Entries taken from a collection
[Start of Attachment]

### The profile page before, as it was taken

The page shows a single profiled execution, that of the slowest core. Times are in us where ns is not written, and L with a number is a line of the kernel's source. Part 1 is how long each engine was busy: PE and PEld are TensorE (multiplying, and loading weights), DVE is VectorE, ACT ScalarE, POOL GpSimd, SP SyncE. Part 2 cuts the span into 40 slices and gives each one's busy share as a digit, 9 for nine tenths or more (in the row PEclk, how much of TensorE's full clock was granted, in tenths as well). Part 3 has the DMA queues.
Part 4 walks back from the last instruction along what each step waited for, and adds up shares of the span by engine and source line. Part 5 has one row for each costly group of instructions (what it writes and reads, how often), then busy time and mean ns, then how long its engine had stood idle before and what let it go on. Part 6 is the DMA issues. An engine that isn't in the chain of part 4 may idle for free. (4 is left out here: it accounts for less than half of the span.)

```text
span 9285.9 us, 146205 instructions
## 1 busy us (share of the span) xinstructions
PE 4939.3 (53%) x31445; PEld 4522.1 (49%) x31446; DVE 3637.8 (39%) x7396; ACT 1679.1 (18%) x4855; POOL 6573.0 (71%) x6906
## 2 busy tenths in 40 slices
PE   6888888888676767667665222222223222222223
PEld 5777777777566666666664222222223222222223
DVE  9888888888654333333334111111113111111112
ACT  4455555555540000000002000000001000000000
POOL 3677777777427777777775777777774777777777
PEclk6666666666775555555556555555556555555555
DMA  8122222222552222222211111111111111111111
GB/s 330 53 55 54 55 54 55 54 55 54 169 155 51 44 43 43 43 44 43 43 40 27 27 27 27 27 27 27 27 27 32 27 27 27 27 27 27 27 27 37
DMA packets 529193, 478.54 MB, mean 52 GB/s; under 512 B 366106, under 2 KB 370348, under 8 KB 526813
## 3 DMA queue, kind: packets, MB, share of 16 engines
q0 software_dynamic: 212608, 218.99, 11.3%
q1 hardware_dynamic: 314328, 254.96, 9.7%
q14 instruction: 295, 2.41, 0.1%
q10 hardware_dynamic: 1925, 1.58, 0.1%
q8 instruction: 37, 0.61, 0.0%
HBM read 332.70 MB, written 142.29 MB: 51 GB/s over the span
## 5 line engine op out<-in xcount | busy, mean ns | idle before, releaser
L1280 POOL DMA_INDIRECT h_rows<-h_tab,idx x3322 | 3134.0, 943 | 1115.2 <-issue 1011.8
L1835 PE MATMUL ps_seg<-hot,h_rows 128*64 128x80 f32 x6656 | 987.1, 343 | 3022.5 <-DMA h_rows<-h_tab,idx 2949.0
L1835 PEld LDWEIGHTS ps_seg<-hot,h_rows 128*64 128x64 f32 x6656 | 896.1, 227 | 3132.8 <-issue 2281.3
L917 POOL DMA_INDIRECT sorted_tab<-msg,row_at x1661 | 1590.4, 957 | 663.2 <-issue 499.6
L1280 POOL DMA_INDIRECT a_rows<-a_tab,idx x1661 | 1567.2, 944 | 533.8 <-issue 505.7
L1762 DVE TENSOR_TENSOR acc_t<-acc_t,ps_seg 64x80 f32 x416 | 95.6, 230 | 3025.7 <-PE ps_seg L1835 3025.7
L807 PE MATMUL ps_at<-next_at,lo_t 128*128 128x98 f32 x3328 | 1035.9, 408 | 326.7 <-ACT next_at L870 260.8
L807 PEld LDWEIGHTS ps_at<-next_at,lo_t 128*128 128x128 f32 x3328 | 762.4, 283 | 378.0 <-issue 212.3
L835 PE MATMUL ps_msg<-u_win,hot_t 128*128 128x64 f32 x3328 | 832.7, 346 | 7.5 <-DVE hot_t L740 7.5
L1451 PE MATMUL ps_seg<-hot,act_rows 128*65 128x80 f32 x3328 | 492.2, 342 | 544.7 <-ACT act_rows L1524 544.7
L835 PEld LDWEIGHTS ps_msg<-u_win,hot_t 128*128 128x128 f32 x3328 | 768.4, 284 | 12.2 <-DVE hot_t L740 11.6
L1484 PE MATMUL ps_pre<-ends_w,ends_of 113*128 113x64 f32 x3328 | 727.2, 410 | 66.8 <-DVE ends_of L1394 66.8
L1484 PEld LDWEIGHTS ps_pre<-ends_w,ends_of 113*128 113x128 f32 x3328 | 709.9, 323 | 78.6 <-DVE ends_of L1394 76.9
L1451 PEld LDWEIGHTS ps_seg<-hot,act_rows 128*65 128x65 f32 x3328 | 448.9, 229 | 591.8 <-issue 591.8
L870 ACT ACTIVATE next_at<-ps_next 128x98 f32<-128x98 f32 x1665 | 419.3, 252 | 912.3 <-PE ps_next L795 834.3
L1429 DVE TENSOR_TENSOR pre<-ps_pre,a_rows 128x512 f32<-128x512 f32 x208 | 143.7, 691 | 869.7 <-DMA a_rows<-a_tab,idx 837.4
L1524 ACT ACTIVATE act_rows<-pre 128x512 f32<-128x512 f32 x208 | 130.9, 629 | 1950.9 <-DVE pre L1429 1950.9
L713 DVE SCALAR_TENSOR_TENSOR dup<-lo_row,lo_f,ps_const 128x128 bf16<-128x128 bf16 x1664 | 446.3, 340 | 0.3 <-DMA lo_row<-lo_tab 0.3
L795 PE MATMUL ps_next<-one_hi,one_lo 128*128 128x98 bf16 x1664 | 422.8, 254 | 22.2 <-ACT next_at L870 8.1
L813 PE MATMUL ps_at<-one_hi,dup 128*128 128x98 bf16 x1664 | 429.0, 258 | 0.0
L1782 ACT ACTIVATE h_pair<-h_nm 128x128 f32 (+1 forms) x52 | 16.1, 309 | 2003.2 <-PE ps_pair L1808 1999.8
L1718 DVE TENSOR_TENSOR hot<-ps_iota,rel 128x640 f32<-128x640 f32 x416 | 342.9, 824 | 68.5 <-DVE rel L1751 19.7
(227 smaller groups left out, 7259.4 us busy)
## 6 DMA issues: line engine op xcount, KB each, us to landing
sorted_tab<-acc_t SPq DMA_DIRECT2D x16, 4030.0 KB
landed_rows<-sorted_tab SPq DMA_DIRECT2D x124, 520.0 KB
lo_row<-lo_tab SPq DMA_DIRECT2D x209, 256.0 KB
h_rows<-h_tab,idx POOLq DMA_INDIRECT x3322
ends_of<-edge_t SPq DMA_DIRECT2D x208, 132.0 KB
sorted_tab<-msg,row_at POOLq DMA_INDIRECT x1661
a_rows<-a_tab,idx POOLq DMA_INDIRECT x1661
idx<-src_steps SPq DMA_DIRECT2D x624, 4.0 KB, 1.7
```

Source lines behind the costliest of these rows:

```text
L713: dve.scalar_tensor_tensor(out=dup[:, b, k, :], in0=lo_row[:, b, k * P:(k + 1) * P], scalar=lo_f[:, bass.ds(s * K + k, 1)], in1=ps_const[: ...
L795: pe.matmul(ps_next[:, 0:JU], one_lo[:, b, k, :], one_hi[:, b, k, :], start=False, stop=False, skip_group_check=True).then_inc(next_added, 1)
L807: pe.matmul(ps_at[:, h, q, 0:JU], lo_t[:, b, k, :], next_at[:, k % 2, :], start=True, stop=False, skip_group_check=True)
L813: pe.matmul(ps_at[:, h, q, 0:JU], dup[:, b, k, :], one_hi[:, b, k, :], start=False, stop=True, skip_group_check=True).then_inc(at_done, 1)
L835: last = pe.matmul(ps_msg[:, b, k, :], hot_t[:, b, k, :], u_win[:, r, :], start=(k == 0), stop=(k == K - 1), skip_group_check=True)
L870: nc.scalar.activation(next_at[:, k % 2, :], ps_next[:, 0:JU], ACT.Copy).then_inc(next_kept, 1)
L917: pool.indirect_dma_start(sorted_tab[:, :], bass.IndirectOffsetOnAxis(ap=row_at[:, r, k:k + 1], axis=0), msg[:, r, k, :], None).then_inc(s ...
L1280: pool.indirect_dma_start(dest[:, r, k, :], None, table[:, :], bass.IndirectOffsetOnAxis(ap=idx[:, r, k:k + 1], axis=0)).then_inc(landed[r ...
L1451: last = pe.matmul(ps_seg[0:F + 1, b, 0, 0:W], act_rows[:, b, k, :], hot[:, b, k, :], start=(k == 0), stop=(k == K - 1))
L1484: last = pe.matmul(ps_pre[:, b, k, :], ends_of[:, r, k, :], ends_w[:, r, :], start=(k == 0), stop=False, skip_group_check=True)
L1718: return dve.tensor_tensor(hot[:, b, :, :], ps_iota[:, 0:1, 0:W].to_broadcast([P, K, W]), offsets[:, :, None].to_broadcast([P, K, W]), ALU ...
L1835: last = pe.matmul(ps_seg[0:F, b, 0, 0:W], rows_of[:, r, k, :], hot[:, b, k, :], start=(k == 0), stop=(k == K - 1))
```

[End of Attachment]
[Start of Attachment]

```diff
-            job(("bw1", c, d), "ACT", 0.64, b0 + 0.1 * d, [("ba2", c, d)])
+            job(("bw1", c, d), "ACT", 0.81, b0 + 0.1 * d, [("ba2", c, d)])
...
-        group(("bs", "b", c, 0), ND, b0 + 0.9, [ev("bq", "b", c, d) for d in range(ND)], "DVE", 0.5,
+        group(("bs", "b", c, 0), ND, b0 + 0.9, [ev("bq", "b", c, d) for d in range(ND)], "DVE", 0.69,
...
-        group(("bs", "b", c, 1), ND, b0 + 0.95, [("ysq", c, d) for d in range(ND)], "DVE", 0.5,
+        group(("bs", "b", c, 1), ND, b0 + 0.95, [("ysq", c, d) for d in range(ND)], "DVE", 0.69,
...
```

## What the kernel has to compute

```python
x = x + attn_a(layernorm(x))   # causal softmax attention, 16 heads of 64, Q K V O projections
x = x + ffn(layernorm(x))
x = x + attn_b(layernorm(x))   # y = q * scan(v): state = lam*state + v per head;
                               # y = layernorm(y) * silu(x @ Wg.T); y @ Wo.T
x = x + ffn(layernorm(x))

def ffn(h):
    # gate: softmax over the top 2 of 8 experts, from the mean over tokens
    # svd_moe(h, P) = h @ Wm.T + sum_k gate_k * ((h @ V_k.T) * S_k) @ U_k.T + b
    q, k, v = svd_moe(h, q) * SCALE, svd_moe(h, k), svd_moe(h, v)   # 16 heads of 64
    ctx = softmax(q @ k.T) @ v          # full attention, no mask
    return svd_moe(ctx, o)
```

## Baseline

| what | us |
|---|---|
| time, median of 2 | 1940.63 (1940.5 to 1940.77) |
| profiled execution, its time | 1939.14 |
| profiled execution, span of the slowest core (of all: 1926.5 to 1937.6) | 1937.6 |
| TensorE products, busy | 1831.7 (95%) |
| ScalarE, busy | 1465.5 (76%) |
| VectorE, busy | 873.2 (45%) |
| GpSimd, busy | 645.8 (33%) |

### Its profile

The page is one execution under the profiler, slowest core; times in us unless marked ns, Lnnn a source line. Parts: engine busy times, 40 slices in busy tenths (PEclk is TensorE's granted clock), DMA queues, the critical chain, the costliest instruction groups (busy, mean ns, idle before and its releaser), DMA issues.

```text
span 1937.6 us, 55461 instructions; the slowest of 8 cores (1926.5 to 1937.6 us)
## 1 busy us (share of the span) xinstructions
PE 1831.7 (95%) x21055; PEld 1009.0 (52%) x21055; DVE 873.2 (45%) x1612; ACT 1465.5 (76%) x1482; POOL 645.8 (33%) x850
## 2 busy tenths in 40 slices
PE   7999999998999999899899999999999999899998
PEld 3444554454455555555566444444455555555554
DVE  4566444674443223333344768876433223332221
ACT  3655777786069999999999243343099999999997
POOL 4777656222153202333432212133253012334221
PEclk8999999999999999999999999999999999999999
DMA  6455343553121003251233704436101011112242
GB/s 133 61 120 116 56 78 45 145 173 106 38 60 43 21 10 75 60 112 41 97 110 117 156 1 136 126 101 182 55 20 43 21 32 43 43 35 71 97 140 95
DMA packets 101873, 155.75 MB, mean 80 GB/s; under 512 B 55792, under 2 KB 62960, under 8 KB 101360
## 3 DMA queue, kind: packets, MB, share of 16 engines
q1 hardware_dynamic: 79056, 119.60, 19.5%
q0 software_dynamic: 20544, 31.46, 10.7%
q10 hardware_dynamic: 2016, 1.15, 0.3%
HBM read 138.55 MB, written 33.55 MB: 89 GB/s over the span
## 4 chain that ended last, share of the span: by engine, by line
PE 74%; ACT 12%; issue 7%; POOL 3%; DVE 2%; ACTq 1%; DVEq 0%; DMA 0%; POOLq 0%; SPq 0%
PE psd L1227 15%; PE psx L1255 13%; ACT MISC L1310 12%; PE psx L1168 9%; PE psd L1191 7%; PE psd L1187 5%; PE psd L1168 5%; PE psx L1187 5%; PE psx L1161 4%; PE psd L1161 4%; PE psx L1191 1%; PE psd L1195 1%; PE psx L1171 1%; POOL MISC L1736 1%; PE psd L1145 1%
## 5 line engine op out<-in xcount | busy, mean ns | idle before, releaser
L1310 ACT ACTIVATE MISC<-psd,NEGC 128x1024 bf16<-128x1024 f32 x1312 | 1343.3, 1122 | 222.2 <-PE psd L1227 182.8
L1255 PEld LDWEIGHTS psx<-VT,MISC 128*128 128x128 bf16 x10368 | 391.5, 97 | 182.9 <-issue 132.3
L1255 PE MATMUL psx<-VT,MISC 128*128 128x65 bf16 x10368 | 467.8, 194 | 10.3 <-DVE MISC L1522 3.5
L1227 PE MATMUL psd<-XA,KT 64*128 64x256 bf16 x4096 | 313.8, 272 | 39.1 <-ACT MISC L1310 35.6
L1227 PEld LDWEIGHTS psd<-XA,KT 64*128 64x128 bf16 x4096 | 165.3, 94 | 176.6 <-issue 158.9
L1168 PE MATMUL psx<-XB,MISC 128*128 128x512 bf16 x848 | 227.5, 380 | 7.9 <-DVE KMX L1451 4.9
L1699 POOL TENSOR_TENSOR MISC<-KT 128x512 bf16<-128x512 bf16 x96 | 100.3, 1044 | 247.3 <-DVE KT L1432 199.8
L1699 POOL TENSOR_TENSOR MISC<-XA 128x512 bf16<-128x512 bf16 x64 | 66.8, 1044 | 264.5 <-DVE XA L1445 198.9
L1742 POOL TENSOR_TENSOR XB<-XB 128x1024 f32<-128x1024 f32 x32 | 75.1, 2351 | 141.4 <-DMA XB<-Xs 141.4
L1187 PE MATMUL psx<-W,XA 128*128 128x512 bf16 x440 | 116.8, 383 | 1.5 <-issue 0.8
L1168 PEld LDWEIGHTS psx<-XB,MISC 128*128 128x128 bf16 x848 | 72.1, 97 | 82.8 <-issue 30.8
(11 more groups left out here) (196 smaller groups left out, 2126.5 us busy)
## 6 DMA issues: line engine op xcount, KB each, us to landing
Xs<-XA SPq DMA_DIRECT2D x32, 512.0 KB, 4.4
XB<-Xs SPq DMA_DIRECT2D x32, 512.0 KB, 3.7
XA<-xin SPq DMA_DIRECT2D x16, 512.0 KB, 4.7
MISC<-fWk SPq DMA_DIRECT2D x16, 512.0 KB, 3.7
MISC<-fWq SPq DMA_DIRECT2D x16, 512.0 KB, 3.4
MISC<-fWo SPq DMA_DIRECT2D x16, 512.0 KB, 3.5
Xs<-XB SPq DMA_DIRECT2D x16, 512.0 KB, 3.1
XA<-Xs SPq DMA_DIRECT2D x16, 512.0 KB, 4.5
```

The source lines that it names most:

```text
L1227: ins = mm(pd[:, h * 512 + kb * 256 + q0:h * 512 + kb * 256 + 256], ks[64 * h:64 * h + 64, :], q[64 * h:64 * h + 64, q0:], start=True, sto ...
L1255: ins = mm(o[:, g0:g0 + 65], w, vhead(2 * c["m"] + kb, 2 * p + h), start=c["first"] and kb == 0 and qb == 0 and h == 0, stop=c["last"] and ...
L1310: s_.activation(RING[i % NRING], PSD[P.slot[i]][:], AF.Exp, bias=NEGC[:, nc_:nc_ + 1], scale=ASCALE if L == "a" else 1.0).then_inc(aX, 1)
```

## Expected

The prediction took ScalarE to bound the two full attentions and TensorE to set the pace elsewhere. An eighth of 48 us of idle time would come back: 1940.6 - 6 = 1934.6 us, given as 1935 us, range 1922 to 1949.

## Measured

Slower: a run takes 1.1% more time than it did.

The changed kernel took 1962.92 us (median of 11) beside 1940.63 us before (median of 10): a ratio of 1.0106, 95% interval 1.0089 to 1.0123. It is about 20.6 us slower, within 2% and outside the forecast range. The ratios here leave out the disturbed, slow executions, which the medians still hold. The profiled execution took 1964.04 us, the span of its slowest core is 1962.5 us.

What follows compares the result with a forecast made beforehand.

[End of Attachment]

§ Try it
For every line in the data above that has the string "heads", return that line.

§ Result
x = x + attn_a(layernorm(x))   # causal softmax attention, 16 heads of 64, Q K V O projections
    q, k, v = svd_moe(h, q) * SCALE, svd_moe(h, k), svd_moe(h, v)   # 16 heads of 64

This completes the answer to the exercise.